Continued fraction borrowing direction: Since our array represents continued fraction numerators from most significant to least significant, we're borrowing from the more significant position (earlier in the array at depth 2) to create space at the less significant position (later in the array at depth 3).

This is like decimal borrowing, but in reverse array order: when looking between 1252 and 1253, we actually search between 1252 and 1252.999... The borrow flag tells us we're in this "borrowed" state where the more significant digit has lent capacity to the less significant position.

Edge Cases

Adjacent values: Handled by extending to the next depth.

Maximum values: If p[depth] is already at max, extending still works because the next depth has way more capacity.

Empty inputs: p = [] becomes [0], q = [] becomes [max_at_depth_0].

Why "Continued Fraction"?

Each digit position has a different base (64¹, 64², 64³, ...), and you're doing arithmetic across these variable-capacity positions. This is the defining characteristic of continued fractions and mixed-radix systems.

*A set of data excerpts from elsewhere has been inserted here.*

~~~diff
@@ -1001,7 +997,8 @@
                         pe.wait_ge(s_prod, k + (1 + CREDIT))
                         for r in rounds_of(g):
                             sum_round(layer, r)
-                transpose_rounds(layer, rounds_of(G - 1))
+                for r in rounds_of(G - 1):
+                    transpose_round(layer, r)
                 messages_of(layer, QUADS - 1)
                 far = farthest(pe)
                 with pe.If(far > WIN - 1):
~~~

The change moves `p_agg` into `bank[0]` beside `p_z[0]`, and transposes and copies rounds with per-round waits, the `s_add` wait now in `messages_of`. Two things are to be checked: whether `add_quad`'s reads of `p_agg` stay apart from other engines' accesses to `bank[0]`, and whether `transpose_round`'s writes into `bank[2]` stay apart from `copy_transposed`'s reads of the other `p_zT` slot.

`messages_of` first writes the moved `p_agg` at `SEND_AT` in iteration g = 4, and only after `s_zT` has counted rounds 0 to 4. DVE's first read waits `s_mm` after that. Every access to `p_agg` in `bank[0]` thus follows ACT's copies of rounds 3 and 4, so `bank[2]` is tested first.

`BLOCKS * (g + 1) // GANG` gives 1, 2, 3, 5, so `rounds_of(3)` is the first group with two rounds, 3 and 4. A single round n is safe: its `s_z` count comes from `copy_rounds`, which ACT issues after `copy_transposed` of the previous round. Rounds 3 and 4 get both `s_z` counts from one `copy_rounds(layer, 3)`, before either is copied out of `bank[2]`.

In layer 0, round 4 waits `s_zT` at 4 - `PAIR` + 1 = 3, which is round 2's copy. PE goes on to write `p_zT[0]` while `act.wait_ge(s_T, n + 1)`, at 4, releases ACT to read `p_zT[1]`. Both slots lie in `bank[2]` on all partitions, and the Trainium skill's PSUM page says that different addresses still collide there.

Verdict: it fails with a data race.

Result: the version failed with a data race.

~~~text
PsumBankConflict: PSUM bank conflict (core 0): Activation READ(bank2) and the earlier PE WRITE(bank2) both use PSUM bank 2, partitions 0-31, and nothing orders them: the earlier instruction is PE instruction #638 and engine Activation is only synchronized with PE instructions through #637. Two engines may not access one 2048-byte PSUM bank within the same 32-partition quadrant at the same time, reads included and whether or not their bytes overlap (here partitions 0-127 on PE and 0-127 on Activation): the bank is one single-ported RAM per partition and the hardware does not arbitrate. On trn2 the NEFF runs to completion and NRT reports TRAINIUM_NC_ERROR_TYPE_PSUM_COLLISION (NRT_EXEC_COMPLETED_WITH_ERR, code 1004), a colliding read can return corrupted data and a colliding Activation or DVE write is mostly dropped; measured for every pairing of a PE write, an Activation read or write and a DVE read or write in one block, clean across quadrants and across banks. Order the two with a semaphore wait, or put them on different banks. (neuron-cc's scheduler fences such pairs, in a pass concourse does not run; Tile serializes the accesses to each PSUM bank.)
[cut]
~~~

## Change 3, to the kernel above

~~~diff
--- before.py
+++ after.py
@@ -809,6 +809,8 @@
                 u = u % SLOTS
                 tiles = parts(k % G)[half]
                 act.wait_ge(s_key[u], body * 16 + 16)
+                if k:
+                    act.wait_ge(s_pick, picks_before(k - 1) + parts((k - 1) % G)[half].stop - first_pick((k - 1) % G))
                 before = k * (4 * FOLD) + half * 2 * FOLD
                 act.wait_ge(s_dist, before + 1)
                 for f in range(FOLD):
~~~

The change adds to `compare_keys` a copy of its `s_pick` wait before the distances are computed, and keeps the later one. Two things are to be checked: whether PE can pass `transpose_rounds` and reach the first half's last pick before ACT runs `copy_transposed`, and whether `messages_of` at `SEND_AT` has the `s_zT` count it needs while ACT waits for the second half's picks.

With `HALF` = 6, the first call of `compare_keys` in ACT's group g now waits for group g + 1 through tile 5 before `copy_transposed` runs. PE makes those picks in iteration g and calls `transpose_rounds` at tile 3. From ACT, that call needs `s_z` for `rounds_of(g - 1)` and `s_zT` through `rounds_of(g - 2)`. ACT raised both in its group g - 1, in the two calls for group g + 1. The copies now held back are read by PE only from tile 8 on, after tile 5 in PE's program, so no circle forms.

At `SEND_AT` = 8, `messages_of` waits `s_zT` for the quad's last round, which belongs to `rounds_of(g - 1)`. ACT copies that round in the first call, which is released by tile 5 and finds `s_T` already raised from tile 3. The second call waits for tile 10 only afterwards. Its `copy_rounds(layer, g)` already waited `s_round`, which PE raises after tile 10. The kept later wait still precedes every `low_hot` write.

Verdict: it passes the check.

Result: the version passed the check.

The tree visualization is just a way to think about it, but fundamentally you're doing arithmetic in a number system where carrying/borrowing happens between positions with different capacities.

Implementation Details

The actual code builds the result vector directly as it traverses both identifiers simultaneously. Key implementation points:

  • Pre-allocated result: We know the maximum depth upfront: max(p.len(), q.len()) + 1
  • Strategy persistence: Each depth has a persistent random strategy (boundary+ or boundary-) stored in self.strategies
  • Borrow flag mechanics: When q_val - p_val = 1, we subtract one from the q_val and set borrow_flag for the next level (which is same as taking p_val)
  • Boundary limiting: Use min(BOUNDARY, interval) to limit random selection and improve distribution

The strategy selection prevents clustering and ensures good distribution of identifiers over time.